Source : Kula-Pacurar, A., et al. Visualisation du SARS-CoV-2 à l’aide de l’hybridation in situ par immunofluorescence ARN. J. Vis. Exp. (166), (2020).

Cette vidéo démontre l’application de l’hybridation par réaction en chaîne (HCR)-hybridation in situ en fluorescence (FISH) pour visualiser la distribution spatiale de l’ARN subgénomique du SARS-CoV-2. La combinaison de l’HCR avec des techniques d’immunofluorescence a le potentiel de fournir des informations sur les interactions hôte-virus au niveau de la cellule unique.

Protocol

1. ARN-FISH du SARS-CoV-2 dans les cellules Vero cultivées sur lamelles

JOUR 1

Cellules de fixation et de perméabilisation
1. Fixer les cellules infectées avec une solution de PFA à 3,7 % p/v pendant 1 h à RT.
2. Aspirez la solution PFA à 3,7 % et lavez les cellules deux fois à l’aide de 1 PBS.
3. Perméabiliser les cellules avec une solution de PBST pendant 10 min à RT avec agitation.
4. Aspirez le PBST et lavez les cellules deux fois avec 1x PBS.
détection
1. Aspirez la solution 1x PBS et lavez les cellules deux fois avec 2x SSC à RT.
2. Aspirez la solution SSC 2x et préhybridez les échantillons en ajoutant au moins 300 μL de tampon d’hybridation de sonde.
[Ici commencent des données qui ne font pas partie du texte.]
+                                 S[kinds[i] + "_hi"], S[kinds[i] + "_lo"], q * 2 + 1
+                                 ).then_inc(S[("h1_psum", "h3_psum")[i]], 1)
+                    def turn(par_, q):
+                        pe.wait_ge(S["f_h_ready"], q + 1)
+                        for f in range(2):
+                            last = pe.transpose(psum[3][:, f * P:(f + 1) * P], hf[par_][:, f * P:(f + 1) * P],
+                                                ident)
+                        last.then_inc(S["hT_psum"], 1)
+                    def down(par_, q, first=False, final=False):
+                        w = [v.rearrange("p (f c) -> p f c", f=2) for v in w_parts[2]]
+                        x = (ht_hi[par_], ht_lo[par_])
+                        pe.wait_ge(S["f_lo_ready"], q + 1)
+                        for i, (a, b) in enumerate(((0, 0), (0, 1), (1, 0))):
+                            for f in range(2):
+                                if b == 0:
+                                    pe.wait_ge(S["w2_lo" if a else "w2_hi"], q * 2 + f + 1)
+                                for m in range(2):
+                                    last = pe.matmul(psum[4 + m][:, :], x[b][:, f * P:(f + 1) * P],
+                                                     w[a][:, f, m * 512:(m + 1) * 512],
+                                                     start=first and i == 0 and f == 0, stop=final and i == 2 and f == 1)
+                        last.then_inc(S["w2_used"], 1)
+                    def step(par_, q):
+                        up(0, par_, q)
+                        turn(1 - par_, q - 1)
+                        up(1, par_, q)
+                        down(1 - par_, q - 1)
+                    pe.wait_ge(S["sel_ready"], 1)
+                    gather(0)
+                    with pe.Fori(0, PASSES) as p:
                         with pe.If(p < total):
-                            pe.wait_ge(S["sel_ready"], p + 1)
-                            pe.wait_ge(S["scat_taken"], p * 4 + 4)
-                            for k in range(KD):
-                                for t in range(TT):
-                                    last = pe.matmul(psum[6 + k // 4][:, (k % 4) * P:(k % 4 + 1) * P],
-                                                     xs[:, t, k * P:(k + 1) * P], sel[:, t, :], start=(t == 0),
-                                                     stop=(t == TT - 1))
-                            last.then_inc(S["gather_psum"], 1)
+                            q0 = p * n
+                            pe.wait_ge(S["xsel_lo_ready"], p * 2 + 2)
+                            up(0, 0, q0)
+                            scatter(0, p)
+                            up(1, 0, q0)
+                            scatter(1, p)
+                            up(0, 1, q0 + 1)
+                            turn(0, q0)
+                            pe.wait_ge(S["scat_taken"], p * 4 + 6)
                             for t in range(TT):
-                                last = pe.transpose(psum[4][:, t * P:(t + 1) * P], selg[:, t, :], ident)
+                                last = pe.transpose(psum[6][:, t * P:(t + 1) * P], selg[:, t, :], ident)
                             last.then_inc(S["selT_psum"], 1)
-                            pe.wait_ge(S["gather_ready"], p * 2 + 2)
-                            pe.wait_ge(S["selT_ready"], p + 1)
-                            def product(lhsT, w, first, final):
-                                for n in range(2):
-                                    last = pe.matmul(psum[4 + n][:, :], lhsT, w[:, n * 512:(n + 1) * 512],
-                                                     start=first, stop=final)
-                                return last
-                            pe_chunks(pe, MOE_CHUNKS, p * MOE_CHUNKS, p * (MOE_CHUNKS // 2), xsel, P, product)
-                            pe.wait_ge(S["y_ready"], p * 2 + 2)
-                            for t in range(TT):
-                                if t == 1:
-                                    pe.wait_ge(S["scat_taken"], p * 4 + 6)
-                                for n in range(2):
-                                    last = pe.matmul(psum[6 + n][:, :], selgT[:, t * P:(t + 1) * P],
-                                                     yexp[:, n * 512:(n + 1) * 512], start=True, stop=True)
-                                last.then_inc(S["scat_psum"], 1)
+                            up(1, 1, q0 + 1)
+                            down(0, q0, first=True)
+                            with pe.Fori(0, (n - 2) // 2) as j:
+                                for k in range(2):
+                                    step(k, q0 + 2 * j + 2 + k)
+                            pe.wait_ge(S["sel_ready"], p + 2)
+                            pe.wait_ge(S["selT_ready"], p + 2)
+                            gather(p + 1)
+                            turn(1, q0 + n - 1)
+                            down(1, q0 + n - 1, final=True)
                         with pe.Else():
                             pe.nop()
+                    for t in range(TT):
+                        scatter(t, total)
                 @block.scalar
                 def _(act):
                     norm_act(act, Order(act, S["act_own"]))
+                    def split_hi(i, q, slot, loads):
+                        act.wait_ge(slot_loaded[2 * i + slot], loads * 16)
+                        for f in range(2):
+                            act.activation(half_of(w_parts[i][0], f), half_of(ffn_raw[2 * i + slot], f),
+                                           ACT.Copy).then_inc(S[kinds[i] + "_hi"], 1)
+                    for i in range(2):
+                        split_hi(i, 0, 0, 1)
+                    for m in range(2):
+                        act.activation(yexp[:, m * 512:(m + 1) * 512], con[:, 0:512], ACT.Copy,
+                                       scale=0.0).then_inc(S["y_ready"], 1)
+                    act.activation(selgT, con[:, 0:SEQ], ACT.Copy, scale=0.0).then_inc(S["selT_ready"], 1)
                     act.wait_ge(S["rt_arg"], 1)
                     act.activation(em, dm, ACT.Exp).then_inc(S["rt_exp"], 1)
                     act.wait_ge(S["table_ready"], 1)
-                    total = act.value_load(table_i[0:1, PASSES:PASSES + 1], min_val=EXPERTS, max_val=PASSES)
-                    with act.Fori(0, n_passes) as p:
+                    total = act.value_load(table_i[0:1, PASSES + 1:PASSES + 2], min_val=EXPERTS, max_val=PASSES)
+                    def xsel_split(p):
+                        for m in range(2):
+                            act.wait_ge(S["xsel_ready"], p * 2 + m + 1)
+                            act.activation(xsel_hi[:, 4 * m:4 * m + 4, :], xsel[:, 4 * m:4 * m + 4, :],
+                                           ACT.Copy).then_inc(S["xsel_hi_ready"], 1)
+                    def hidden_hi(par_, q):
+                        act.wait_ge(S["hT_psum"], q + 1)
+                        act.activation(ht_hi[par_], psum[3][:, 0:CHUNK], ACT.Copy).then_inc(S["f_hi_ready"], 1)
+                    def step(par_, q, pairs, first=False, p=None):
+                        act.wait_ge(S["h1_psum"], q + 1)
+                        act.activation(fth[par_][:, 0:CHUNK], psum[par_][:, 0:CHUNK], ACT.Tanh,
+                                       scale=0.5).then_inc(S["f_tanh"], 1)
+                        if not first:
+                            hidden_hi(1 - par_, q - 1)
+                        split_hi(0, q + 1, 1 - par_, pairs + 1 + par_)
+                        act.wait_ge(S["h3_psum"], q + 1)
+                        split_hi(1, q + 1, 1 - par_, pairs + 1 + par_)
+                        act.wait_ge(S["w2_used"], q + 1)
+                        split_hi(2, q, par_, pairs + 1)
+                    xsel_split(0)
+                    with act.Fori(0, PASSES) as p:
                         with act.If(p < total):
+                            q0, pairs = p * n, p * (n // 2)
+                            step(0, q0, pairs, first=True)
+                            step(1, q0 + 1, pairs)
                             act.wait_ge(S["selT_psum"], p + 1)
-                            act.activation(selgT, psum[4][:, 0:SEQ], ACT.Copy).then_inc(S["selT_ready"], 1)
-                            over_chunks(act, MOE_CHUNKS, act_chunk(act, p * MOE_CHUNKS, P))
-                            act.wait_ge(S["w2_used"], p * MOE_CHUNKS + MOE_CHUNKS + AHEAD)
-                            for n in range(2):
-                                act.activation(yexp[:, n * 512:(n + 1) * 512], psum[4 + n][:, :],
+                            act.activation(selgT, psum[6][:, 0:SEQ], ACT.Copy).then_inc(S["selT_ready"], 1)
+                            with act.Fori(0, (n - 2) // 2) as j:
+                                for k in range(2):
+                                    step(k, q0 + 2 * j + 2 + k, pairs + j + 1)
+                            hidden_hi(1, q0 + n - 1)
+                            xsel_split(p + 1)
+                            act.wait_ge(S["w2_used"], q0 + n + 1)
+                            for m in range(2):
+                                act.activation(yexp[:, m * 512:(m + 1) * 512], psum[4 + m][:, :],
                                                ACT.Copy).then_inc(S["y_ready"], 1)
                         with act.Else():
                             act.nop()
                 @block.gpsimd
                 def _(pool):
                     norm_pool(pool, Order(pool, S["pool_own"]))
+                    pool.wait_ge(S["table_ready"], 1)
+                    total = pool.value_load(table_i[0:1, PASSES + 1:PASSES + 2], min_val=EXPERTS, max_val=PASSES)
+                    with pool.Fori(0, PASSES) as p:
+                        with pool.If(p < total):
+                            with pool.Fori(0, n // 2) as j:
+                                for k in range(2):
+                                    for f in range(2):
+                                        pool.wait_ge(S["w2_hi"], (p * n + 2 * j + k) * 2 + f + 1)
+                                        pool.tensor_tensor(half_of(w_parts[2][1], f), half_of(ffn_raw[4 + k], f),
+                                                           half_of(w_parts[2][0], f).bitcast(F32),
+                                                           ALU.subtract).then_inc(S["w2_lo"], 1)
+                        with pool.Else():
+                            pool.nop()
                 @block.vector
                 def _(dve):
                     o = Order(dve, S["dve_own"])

Couvrez les puits contenant les cellules et incubez à 37 °C pendant 30 min.
3. Préparez la solution de sonde en ajoutant 1,2 pmol de mélange de sonde au tampon d’hybridation de la sonde.
  1. Utilisez 1,2 μL de la sonde de 1 μM pour préparer 300 μL de matériel de travail.
4. Retirez la solution de préhybridation et transférez les lamelles dans une chambre humidifiée.
  1. Pipeter 30 à 50 μL de solution de sonde sur du parafilm pour former des gouttelettes individuelles.
5. Incuber les échantillons pendant la nuit (12-18 h) à 37 °C.

JOUR 2

Transférez les lamelles dans une plaque à 12 puits et éliminez l’excès de solution de sonde en lavant pendant 4 x 5 min avec 400 μL de tampon de lavage de sonde à 37 °C
note: Au lieu de placer des aliquotes de 30 à 50 μl sur le parafilm et sous les lamelles pour l’incubation, ajoutez 300 μL de solution de sonde directement sur les lamelles dans une plaque à 12 puits. Cette procédure est plus simple mais nécessite des quantités substantielles de réactifs. Chauffez le tampon de lavage de la sonde à 37 °C avant utilisation. Calculez la quantité de tampon nécessaire et transférez-la dans un tube à centrifuger conique de 15 ml.
Laver les échantillons pendant 2 x 5 min avec 5x SSCT à RT.
Remplacez la solution SSCT 5x par 1x PBS et stockez les échantillons à 4 °C jusqu’à l’amplification.

3. Amplification

Retirez la 1x solution PBS des puits et ajoutez au moins 300 μL de tampon d’amplification dans chaque puits. Incuber les échantillons pendant 30 minutes à RT.
Préparez chaque épingle à cheveux HCR (h1 et h2) en refroidissant par enclenchement le volume souhaité dans des tubes séparés.
1. Pour préparer 300 μL de solution d’amplification, utilisez 18 μL de chaque épingle à cheveux (p. ex., pour 300 μL, utilisez 6 μL d’une solution mère d’épingle à cheveux de 3 μM).
2. Transférez la solution d’épingle à cheveux dans des tubes.
3. Incuber à 95 °C pendant 90 s.
4. Laisser refroidir à RT pendant 30 min dans l’obscurité.
Préparez un mélange d’épingles à cheveux en ajoutant les épingles à cheveux « h1 » et « h2 » refroidies par pression au tampon d’amplification.
Déposer des gouttes de 30 à 50 μL de mélange d’épingle à cheveux sur le parafilm.
Incuber les échantillons pendant la nuit (12-18 h) dans l’obscurité à RT.

JOUR 3

Transférez les lamelles dans la plaque à 12 puits et retirez l’excédent d’épingles à cheveux en lavant pendant 5 x 5 min avec 5x SSCT à RT avec agitation.
Aspirez la mémoire tampon SSCT 5x et remplacez-la par 1x PBS.
note: Si nécessaire, utilisez les échantillons ARN-FISH dans un test d’immunofluorescence standard, suivi d’une coloration des noyaux (voir rubrique 1.4).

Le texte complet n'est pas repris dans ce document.